Prior to obtaining McGrath Shareholder Approval, McGrath’s board of directors may, in certain limited circumstances, withdraw or modify its recommendation that McGrath’s shareholders adopt the Merger Agreement or recommend or otherwise declare advisable any Alternative Proposal (as defined in the Merger Agreement) (a “McGrath Adverse Recommendation Change”), subject to complying with notice and other specified conditions, including giving the Company the opportunity to propose revisions to the terms of the transactions contemplated by the Merger Agreement during a matching right period. Notwithstanding a McGrath Adverse Recommendation Change, unless the Company terminates the Merger Agreement, McGrath is still required to convene the meeting of its shareholders.

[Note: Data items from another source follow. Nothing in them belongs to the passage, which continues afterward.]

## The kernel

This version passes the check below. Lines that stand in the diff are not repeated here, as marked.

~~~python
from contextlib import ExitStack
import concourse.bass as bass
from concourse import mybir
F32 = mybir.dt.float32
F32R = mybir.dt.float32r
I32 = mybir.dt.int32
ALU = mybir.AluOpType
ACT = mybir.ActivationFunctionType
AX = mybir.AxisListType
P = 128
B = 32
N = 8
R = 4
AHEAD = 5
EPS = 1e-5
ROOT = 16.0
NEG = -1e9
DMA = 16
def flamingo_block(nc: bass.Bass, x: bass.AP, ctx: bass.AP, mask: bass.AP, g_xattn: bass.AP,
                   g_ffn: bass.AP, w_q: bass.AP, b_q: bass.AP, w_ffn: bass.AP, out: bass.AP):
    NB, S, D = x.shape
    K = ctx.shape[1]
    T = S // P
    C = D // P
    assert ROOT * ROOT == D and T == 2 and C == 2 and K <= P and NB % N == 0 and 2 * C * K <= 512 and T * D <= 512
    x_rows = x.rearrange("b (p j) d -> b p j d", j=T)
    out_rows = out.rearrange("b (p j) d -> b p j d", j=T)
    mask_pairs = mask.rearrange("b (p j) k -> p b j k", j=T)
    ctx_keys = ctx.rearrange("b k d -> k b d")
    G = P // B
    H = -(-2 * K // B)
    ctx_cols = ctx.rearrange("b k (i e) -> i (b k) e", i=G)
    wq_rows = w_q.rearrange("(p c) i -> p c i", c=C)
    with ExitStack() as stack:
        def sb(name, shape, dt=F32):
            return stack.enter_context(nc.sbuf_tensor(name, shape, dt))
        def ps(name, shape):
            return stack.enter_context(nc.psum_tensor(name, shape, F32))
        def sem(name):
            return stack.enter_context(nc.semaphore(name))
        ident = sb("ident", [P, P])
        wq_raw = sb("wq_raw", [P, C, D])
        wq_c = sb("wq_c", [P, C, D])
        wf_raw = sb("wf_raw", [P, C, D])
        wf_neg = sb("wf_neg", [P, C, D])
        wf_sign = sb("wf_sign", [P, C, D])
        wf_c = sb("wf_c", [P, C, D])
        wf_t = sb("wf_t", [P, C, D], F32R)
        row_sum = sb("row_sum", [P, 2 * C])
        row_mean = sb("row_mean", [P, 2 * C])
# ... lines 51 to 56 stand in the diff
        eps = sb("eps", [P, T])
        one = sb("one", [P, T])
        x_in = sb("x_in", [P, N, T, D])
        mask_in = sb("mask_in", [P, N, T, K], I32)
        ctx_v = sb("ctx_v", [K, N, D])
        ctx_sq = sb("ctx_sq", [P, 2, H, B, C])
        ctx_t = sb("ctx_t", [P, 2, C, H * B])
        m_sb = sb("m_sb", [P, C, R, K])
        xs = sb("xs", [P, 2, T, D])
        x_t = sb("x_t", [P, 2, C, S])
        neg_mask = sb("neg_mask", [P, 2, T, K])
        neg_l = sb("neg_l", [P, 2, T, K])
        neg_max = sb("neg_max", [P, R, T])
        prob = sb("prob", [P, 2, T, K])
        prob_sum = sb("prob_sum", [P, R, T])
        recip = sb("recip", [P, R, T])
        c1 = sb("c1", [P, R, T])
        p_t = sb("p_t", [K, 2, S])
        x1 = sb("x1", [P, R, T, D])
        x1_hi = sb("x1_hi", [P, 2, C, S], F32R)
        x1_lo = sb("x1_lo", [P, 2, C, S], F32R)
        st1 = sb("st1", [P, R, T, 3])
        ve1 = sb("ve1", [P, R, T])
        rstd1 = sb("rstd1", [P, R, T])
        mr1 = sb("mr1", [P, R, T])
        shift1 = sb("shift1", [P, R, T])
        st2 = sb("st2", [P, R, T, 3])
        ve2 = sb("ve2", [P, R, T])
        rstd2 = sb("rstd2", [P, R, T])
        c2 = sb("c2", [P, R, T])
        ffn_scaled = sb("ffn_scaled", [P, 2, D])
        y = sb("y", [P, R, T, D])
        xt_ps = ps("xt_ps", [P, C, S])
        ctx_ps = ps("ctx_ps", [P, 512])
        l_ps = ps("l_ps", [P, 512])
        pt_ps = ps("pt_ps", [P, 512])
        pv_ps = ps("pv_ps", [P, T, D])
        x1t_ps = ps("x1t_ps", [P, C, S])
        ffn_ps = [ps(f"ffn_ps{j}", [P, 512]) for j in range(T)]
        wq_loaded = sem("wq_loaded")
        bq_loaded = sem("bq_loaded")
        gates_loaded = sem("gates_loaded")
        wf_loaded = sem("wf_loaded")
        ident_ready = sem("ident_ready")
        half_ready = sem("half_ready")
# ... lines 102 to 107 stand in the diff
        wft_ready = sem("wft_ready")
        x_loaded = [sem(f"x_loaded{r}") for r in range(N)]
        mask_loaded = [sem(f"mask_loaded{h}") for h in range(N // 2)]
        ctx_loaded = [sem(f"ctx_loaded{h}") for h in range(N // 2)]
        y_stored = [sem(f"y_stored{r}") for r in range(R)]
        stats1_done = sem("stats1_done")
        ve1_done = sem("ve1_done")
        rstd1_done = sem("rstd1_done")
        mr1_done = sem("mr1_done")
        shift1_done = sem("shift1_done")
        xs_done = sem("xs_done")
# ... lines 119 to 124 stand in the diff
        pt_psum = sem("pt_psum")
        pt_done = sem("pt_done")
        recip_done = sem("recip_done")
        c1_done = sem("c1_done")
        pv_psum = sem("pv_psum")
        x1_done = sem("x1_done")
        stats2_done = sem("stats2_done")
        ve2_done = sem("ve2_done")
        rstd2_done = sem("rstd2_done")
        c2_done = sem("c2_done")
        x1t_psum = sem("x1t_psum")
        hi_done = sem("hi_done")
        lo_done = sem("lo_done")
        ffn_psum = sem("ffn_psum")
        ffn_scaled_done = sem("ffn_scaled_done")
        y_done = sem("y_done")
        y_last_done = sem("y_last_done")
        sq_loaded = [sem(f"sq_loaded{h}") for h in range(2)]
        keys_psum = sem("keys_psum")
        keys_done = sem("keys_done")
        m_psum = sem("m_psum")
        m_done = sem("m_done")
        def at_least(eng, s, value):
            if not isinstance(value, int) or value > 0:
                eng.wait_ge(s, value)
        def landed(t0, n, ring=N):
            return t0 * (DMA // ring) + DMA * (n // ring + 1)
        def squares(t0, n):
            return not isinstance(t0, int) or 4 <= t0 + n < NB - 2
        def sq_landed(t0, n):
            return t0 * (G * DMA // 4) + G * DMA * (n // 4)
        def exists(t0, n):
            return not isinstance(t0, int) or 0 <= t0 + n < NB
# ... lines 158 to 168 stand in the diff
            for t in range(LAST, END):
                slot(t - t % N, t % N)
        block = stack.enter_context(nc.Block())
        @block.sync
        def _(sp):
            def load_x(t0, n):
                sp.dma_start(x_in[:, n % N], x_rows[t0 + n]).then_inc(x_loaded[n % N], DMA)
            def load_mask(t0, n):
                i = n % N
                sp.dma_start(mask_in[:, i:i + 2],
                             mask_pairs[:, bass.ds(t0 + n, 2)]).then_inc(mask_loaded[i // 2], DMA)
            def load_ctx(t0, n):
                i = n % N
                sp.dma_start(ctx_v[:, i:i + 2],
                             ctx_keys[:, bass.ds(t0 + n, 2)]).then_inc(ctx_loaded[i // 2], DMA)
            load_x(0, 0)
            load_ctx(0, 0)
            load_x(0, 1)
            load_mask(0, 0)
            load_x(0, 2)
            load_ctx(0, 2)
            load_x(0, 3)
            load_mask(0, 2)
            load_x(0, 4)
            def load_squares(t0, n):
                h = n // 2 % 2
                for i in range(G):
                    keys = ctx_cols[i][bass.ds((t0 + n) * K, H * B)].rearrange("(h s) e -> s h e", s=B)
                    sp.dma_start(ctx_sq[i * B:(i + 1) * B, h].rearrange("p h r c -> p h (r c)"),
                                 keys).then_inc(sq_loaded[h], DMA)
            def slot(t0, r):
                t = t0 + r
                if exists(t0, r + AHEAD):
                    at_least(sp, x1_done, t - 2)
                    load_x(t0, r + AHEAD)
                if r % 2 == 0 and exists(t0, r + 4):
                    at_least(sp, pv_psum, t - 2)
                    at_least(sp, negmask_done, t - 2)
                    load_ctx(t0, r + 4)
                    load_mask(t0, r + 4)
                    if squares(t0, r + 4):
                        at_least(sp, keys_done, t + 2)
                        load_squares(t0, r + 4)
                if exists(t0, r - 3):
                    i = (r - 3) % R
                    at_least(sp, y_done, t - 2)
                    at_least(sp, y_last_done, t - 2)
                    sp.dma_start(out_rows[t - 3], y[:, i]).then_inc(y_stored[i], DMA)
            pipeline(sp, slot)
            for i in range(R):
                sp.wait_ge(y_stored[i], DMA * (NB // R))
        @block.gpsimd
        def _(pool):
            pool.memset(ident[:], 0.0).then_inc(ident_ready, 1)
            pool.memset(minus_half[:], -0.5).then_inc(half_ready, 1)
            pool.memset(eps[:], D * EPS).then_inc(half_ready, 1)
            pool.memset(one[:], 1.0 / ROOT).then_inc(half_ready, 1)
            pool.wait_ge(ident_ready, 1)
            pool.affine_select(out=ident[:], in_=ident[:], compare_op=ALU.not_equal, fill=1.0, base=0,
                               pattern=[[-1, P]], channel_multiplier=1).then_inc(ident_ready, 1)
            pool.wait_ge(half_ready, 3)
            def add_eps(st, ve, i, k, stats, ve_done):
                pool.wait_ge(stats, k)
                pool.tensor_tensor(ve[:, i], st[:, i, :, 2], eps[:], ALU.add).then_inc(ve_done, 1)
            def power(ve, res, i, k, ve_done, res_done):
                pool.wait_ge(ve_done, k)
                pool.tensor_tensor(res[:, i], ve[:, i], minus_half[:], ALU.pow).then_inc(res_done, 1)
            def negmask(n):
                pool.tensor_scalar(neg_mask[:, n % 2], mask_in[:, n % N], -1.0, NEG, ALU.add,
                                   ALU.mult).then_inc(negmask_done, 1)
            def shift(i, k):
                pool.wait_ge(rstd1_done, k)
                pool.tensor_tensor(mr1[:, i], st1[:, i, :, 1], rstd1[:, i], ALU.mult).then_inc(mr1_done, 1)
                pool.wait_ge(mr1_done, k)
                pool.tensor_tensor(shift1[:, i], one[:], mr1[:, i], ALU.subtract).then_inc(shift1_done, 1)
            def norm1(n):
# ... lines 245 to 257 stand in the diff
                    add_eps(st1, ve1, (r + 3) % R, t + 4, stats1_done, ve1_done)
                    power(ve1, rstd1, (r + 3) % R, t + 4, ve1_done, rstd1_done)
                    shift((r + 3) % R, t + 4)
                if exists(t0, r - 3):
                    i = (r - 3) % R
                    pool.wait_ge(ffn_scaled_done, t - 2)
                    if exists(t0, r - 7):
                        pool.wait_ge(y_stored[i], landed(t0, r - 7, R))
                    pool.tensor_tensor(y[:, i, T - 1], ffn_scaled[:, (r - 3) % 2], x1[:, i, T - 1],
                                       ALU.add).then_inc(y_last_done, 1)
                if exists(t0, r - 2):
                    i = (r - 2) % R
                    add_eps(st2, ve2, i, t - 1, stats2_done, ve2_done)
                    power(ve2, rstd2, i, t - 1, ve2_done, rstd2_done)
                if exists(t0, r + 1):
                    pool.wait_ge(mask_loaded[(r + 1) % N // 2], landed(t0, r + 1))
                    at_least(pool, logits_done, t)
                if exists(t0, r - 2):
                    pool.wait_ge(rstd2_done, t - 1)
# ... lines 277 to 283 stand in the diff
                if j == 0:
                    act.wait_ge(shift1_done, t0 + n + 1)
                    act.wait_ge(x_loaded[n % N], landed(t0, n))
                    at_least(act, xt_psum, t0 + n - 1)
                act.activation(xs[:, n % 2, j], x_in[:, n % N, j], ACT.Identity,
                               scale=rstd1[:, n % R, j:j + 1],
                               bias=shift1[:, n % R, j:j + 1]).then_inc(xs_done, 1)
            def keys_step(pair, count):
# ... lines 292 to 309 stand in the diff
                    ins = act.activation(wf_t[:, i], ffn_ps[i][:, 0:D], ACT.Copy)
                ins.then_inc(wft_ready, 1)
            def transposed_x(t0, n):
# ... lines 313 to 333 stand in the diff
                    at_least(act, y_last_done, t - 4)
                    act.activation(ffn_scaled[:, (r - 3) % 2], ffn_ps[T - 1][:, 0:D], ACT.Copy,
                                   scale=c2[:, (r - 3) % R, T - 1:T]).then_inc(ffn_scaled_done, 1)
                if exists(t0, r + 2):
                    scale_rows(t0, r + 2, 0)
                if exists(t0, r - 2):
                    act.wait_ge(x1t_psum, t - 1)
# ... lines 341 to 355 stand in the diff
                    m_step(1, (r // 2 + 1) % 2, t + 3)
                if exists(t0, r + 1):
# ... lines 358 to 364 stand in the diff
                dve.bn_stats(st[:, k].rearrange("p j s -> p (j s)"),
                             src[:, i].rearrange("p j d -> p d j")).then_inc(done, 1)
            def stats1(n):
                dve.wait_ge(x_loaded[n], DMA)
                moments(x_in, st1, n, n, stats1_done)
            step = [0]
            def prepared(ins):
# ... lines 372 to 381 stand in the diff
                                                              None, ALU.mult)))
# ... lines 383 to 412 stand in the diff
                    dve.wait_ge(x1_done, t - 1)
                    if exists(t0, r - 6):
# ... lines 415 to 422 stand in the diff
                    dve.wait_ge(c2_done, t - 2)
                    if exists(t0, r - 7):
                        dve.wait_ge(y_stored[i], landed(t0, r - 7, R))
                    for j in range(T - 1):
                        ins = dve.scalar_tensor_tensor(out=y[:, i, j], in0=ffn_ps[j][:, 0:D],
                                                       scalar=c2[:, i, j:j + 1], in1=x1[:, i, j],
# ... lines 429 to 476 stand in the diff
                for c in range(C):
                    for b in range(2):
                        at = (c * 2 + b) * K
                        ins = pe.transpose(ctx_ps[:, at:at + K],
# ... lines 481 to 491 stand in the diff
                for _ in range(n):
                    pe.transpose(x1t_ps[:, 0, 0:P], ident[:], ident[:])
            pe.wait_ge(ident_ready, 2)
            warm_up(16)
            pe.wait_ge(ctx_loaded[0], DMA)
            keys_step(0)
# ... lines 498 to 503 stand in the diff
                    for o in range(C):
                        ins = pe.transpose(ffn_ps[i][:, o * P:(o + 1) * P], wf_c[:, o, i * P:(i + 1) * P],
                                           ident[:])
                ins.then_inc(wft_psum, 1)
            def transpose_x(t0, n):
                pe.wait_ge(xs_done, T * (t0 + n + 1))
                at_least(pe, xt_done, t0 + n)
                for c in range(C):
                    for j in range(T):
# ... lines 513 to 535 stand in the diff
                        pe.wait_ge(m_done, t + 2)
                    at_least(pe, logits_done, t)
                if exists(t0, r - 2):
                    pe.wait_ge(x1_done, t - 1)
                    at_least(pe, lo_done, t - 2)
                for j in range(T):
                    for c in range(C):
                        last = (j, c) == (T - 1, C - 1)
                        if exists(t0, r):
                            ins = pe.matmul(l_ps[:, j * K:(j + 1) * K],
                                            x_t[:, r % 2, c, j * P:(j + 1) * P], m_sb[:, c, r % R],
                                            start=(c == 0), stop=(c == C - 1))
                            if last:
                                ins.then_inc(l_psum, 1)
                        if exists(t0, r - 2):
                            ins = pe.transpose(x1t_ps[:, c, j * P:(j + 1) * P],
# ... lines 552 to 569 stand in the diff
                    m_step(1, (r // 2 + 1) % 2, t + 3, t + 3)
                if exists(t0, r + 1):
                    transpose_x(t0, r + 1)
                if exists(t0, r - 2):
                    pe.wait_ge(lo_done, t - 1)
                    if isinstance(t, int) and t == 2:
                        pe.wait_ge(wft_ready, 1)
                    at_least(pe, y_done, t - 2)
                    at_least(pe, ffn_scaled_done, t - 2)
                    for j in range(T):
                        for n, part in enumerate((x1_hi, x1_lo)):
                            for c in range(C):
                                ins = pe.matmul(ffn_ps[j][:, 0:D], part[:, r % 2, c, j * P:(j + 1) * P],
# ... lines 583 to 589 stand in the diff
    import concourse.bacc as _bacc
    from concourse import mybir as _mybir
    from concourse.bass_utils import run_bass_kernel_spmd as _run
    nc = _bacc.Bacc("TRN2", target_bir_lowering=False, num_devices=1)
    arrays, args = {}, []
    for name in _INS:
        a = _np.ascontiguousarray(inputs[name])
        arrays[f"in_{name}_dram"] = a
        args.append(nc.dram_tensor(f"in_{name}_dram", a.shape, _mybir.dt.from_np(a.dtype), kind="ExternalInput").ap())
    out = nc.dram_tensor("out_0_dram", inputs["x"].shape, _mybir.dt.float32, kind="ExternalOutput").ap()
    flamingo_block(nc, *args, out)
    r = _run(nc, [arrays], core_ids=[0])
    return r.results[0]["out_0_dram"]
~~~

The Merger Agreement also provides for certain termination rights of the Company and McGrath, including the right of either party to terminate the Merger Agreement if (i) the Integrated Mergers are not consummated by the date that is nine (9) months after the date of the Merger Agreement (such date, as may be extended, the “End Date,” and such termination right, the “End Date Termination Right”), subject to each party’s right to extend such date by up to three months if all conditions to the closing other than the Antitrust Approval has been obtained, (ii) a law or order permanently enjoining or otherwise prohibiting consummation of the transactions contemplated by the Merger Agreement becomes final and non-appealable or (iii) if McGrath Shareholder Approval has not been obtained due to failure to obtain the required vote at McGrath’s shareholder meeting. The Company has the right to terminate the Merger Agreement in the event (i) prior to the receipt of McGrath Shareholder Approval, a McGrath Adverse Recommendation Change occurs or (ii) McGrath breaches any of its representations or warranties or fails to perform any of its covenants in the Merger Agreement, which would result in the failure of related conditions to close. In addition, McGrath has the right to terminate the Merger Agreement (i) to enter into an alternative acquisition agreement in respect of a Superior Proposal (as defined in the Merger Agreement), provided that it has
complied in all material respects with its obligations under the Merger Agreement required in order to take such action or (ii) the Company breaches any of its representations or warranties or fails to perform any of its covenants in the Merger Agreement, which would result in the failure of related conditions to close.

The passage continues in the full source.